Всё в прошлом. Теория и практика публичной истории - стр. 34
Продуктивность взаимодействия краеведения и публичной истории обусловлена прежде всего тем, что институциональная база краеведения (объекты наследия, местные музеи, архивы, школы и т. д.) в значительной степени совпадает с той системой институтов, деятельность которой обеспечивает публичная история на Западе. Как уже отмечалось выше, эта сфера претерпевает значительные трансформации. Краеведение оказывается вовлечено в развитие туризма, культурного маркетинга и использование наследия как ресурс развития территорий. Локальное прошлое отчасти коммерциализируется: культурные предприниматели находят «бренды» и истории, которые могут быть интересны широким аудиториям. Другой важной тенденцией является развитие различных форм гражданской активности, в том числе инициативы по сохранению наследия и обсуждению трансформации городских пространств, увековечиванию памяти жертв и т. п. Наконец, еще одним фактором выступает новая культура частной памяти, подпитываемая интересом к семейной истории.
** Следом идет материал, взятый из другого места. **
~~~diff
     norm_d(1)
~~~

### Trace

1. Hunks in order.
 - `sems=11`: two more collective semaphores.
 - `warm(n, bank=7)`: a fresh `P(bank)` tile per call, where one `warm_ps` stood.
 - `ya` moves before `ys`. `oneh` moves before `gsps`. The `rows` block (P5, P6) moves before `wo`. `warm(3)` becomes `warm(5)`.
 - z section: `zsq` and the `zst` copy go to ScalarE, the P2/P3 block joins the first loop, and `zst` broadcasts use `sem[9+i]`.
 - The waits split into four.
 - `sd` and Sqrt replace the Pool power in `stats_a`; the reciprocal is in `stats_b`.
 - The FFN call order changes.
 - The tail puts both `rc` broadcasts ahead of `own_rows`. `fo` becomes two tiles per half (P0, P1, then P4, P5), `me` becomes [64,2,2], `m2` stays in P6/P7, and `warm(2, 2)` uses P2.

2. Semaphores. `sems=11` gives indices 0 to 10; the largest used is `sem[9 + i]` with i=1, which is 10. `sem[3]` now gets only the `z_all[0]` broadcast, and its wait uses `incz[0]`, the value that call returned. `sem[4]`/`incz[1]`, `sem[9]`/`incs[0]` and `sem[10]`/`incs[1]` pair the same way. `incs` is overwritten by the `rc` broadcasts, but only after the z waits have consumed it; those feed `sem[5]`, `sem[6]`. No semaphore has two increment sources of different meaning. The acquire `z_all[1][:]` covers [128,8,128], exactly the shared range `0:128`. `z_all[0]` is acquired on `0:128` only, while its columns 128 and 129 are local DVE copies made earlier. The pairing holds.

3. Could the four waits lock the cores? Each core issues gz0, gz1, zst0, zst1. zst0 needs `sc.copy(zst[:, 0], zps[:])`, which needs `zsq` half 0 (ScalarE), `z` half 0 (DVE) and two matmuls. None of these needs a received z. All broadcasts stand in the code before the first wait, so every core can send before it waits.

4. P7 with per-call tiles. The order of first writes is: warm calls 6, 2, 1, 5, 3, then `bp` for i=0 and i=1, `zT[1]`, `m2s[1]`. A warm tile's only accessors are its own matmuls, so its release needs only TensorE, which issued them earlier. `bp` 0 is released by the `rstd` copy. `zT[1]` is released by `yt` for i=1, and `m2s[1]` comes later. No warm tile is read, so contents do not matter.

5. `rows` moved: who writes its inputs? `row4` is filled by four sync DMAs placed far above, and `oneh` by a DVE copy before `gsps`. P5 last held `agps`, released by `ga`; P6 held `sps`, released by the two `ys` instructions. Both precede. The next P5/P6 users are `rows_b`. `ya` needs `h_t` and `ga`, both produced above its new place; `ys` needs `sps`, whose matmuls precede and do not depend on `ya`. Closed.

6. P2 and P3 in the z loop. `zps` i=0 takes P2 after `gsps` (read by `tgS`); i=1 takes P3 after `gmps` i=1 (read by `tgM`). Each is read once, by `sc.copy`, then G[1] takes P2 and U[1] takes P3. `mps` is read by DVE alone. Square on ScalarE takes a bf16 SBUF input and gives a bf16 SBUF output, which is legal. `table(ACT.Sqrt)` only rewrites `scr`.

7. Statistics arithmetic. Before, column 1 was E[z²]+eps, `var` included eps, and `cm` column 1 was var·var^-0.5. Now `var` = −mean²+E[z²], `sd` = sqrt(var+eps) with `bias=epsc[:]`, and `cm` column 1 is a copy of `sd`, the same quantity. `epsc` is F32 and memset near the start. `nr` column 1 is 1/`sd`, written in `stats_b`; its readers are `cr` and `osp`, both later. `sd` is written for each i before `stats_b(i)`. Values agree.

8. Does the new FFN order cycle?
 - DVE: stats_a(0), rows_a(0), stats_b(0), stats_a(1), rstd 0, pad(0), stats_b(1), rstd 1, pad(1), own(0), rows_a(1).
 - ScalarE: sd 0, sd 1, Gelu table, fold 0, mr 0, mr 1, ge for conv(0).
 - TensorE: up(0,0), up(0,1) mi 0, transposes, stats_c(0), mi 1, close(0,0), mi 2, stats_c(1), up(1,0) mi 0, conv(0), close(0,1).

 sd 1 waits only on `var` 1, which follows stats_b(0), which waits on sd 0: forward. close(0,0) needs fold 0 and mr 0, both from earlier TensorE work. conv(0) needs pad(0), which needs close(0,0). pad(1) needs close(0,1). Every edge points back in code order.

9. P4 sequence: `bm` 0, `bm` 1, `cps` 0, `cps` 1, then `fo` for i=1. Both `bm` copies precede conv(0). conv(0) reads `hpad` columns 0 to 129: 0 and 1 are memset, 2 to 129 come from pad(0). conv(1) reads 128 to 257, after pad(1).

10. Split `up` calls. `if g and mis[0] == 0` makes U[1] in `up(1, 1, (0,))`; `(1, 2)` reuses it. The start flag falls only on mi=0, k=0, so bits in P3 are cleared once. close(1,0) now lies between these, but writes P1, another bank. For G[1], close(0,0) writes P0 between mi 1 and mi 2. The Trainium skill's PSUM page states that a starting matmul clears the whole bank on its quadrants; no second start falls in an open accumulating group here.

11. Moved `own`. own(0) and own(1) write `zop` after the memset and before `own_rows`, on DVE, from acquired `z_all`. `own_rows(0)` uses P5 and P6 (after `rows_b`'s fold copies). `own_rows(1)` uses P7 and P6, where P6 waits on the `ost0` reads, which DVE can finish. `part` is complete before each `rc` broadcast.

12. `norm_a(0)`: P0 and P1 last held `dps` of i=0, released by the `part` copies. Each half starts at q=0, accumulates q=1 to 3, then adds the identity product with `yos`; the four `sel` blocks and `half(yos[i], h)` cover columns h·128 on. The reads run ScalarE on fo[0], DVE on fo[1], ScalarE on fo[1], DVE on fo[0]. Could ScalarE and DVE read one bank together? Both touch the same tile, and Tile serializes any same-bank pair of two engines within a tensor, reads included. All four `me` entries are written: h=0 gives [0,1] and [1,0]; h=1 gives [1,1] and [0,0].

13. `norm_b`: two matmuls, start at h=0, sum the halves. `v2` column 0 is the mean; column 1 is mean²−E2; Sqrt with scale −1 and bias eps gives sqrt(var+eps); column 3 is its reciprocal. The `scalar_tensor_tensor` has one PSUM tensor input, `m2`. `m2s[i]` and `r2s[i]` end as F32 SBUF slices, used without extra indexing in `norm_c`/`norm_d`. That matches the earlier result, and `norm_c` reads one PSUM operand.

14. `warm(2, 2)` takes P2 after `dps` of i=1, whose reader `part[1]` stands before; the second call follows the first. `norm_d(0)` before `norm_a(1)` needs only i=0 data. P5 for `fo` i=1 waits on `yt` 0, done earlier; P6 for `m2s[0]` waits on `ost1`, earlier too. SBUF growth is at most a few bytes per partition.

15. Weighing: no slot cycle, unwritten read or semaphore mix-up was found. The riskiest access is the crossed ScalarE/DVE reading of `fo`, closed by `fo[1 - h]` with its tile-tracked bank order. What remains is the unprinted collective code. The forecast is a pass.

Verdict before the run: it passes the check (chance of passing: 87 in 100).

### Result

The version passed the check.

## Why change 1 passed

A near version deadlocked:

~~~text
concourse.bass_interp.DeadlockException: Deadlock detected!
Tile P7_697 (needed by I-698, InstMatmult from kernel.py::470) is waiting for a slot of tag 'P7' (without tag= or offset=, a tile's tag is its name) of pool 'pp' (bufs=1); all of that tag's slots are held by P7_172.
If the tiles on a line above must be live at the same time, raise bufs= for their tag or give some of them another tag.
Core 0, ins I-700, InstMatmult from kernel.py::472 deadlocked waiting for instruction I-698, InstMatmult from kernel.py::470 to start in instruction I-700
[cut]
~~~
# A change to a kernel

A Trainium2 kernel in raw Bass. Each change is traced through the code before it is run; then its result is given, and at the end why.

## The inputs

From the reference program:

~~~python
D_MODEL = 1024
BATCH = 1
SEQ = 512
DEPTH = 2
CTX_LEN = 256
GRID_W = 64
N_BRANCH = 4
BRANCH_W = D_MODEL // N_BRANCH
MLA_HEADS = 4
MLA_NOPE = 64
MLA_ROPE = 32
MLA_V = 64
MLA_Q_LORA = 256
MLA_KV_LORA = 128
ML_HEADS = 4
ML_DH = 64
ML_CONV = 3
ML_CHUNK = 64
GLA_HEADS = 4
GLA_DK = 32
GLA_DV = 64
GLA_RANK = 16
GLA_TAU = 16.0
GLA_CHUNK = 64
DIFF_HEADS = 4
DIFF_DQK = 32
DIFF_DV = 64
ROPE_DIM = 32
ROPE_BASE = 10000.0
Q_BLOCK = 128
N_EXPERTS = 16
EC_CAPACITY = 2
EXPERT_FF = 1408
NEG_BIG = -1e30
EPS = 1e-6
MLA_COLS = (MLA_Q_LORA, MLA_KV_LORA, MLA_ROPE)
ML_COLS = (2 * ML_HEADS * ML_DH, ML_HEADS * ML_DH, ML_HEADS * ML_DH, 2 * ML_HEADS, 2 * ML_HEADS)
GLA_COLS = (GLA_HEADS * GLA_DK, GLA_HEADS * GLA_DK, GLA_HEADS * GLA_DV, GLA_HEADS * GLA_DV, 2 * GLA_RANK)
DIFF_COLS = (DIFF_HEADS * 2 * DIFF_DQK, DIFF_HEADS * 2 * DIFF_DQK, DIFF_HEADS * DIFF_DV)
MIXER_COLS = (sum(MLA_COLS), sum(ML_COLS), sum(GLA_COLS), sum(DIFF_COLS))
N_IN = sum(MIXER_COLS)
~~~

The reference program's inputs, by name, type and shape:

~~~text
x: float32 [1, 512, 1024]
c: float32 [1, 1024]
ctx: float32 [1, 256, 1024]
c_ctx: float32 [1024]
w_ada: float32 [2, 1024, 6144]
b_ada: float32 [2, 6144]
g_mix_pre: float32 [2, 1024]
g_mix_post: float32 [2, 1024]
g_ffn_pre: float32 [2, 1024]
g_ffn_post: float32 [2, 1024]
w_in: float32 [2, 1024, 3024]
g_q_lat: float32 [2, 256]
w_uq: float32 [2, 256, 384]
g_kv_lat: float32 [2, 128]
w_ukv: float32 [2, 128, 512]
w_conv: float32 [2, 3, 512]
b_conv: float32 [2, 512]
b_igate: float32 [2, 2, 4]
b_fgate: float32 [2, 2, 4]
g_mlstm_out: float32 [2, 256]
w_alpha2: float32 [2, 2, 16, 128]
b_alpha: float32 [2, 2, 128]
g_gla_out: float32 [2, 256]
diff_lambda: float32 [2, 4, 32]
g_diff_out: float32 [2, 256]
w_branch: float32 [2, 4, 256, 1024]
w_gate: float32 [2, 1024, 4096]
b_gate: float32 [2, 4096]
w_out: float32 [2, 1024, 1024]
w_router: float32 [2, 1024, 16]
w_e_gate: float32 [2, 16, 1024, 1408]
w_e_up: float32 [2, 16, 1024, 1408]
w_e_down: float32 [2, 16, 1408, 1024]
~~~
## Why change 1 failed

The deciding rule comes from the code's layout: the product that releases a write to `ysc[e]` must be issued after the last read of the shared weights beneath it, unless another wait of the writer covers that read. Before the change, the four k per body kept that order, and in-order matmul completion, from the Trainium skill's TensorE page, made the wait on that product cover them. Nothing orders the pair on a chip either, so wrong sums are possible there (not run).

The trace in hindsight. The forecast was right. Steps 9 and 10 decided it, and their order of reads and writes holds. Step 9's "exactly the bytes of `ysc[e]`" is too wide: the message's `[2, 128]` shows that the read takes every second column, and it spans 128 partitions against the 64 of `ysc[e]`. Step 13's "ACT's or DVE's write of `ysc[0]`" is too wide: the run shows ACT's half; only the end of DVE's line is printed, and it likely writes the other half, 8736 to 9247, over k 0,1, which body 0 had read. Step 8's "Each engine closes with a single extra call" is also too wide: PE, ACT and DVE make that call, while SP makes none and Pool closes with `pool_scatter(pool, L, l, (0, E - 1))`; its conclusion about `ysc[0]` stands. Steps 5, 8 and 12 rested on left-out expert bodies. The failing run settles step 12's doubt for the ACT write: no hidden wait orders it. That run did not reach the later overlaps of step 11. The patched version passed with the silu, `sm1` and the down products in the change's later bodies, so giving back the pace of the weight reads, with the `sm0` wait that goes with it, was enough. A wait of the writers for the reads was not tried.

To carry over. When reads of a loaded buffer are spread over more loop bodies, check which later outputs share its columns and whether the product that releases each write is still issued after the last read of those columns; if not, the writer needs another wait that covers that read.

Переопределение взаимоотношений между академической наукой и публикой по поводу общего прошлого и исторического наследия делает особенно актуальным изучение традиций создания локального знания в разных обществах, осмысления существующих нарративов и практик. Насущной задачей представляется преодоление геттоизации краеведения, связанной как с замкнутостью официальной науки, так и с культивированием в рамках краеведения архаических моделей производства и представления знания (в частности, представлений о целостности региона или приоритете архаического прошлого). Опыт публичной истории, опирающийся на достижения различных дисциплин (от культурной географии и урбанистики до исследований памяти), мог бы сыграть важную роль в формировании новых перспектив краеведческой (само)рефлексии.